Sea levels continue to rise at an alarming rate as oceans expand and ice on land melts amid climate change.
Ocean Science (OS), an international open-access scientific journal, wrote last week that "a perturbation in greenhouse gas concentrations changes the balance of energy fluxes between the atmosphere and the ocean surface and the balance of mass fluxes to and from glaciers and ice sheets."
British scientists have issued similar warnings in new research that the rate at which ice is disappearing across the world matches "worst-case climate warming scenarios."
A team from the universities of Edinburgh and Leeds and University College London said the rate at which ice is melting across the world's polar regions and mountains has increased markedly in the last three decades.
Using satellite data, the experts found that the Earth lost 28 trillion tons of ice between 1994 and 2017. The rate of loss has risen from 0.8 trillion tons per year in the 1990s to 1.3 trillion tons per year by 2017, with potentially disastrous consequences for people living in coastal areas.
"The ice sheets are now following the worst-case climate warming scenarios set out by the Intergovernmental Panel on Climate Change (IPCC)," said Thomas Slater, a research fellow at Leeds' Centre for Polar Observation and Modelling.

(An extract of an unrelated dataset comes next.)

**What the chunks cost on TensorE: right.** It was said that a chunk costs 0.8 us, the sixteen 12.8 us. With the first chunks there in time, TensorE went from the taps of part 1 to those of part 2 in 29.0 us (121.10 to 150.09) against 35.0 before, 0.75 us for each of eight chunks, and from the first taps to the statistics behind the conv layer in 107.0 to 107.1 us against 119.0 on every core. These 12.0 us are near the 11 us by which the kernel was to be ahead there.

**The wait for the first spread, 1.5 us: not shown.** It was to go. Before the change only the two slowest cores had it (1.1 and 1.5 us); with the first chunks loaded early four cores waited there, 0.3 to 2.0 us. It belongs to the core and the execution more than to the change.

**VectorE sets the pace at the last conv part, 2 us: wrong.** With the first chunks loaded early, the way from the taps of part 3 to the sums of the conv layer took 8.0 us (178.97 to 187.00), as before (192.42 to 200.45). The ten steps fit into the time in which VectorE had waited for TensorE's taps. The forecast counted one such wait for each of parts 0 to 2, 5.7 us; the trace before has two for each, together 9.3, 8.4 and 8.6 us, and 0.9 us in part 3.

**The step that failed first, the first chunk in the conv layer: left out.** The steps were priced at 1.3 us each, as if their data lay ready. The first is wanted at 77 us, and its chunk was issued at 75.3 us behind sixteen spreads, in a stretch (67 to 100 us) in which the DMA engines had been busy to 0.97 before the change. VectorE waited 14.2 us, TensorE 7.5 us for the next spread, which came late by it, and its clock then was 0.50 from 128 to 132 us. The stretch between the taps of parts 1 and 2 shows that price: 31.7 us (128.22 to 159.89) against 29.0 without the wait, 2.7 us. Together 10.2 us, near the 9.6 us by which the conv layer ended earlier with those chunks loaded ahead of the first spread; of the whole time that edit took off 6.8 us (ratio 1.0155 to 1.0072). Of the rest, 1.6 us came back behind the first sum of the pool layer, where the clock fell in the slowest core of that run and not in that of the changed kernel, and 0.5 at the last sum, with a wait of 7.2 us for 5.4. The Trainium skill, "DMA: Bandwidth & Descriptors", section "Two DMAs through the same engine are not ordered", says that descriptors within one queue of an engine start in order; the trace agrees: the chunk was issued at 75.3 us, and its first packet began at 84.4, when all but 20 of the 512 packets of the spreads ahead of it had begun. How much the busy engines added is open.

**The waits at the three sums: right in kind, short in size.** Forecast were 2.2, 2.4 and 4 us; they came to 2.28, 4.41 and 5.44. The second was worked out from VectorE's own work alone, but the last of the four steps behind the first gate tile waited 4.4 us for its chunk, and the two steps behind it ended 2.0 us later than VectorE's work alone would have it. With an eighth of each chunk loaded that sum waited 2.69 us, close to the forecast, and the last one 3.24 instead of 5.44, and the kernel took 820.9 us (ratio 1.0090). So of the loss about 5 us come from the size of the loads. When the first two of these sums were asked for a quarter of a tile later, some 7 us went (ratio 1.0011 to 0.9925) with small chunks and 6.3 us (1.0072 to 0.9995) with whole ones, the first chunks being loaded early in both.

"Sea level rise on this scale will have very serious impacts on coastal communities this century."
Input from United Nations' IPCC has been critical to forming international climate change strategies, including the 2015 Paris Agreement under which the majority of greenhouse gas emitting nations agreed to mitigate the impact of global warming.
The Paris climate deal aims to limit global temperature rises to well below 2 degrees Celsius (3.6 Fahrenheit) and encourages countries to work toward a 1.5-degree Celsius cap.
The findings, published last month in the European Geosciences Union's journal The Cryosphere, was the first of its kind to use satellite data.
It surveyed 215,000 mountain glaciers around the globe, polar ice sheets in Greenland and Antarctica, ice shelves floating around Antarctica and sea ice drifting in the Arctic and Southern Oceans.
The survey found the largest losses in the last three decades were from Arctic Sea ice and Antarctic ice shelves, both of which float on the polar oceans.
While such ice loss does not directly contribute to sea rises, its destruction does stop the ice sheets reflecting solar radiation and thus indirectly contributes to rising sea levels.
"As the sea ice shrinks, more solar energy is being absorbed by the oceans and atmosphere, causing the Arctic to warm faster than anywhere else on the planet," said Isobel Lawrence.
"Not only is this speeding up sea ice melt, but it's also exacerbating the melting of glaciers and ice sheets which causes sea levels to rise," she added.